Here I hit a problem. I could probably fairly easily have got a job in London. But I knew that I needed to be local, and not just a visitor to the constituency at weekends. Between August and December I tried
for dozens and dozens of jobs locally, but was always rejected. The problem was that I had made my political ambitions known publicly and did not try to hide them from prospective employers. And they, naturally, did not want to take on someone who, they not unreasonably suspected, might have more of his mind on politics than on working for them. In addition, as one of those to whom I applied has frankly admitted to me since, the local Tories, who counted nearly all Yeovil’s major employers amongst their supporters, passed the word around that it would be unhelpful to give me a job.

I was not at this stage financially worried about my position – for we had come back from Geneva with a pretty substantial financial cushion (we had some
£
12,000 in savings – a considerable sum in those days). But these constant rejections did severe damage to my self-confidence. I had presumed that, given my (as I saw it) brilliant careers and talents, I would be eagerly snapped up by local employers and, after no doubt opening a strawberry cream tea or two, would inevitably and probably swiftly be elected to Parliament. I was beginning, even if only dimly, to understand the position I had landed my family in and the harsh realities of life as a challenger in a safe seat – and especially as a Liberal, in Britain’s two-party electoral system.

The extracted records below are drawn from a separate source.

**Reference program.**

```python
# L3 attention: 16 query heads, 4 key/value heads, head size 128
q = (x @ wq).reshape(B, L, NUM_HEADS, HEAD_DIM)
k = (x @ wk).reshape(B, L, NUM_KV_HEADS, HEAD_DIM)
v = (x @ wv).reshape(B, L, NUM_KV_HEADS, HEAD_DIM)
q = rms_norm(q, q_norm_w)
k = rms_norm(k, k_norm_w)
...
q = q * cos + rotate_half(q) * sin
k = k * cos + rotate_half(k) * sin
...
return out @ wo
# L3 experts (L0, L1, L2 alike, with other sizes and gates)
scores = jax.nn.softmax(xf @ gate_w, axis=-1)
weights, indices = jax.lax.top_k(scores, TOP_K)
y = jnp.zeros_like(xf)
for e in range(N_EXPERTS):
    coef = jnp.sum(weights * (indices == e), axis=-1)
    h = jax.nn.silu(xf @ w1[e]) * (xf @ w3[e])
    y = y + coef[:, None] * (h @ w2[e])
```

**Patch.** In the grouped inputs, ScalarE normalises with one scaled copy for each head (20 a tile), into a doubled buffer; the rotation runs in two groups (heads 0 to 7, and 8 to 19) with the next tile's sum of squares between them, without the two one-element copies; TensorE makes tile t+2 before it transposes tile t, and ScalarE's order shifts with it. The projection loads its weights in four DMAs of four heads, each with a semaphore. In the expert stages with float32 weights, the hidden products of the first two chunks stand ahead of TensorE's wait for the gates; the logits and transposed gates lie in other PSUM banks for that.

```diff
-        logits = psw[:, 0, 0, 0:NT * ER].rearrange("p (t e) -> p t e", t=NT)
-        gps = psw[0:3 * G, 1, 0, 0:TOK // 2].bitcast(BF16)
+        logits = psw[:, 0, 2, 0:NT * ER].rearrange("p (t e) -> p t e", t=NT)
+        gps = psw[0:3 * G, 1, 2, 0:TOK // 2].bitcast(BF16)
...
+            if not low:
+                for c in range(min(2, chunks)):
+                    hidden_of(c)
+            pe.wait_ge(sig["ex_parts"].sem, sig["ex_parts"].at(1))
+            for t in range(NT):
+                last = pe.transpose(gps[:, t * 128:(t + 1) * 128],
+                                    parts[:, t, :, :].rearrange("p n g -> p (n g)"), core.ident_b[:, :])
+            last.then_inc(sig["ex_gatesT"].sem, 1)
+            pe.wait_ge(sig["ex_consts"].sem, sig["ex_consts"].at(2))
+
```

I also filled some of this ‘dead’ time before (hopefully) being selected by trying to get some understanding and feel for the organisation to which I had now committed my life – Britain’s Liberal Party. I visited the national Headquarters, at that time housed in the rather dingy attic of the National Liberal Club in Whitehall Place. There I met the then Secretary General of the Party, Hugh Jones (known affectionately in the Party as ‘Huge Ones’), and the Candidates Officer, the redoubtable and delightful Janet Russell – who was to become a stalwart supporter and later told me (I suspect she was just being polite) that the moment I walked in the door she knew I was going to succeed in becoming an MP and would eventually lead the Party. Once again, my undiscerning eye glossed over what a sharper and more objective observer would have seen: that this was an underfunded and rather ramshackle organisation which compensated with commitment, dedication and enthusiasm for what it lacked in resources and efficiency. Much later I, in my turn, would come to rely on the extraordinary resilience and commitment of the Party’s members and servants to make good our weaknesses in money and facilities. Though I did not realise it at the time, I was also discovering
something else. That all my life I had, I thought, gained satisfaction from working among the elites – from mixing with those who were the best of the best of their profession. The Liberal Party and its members, then as now, do not pretend to be the elite. They are, for the most part, the very ordinary in the best sense of that word. And yet, somewhat to my surprise, I have felt a greater sense of privilege working with them, and been more humbled and inspired by what they were able to achieve through dedication, sacrifice and a refusal to accept the odds, than I ever felt amongst the elites of my previous careers.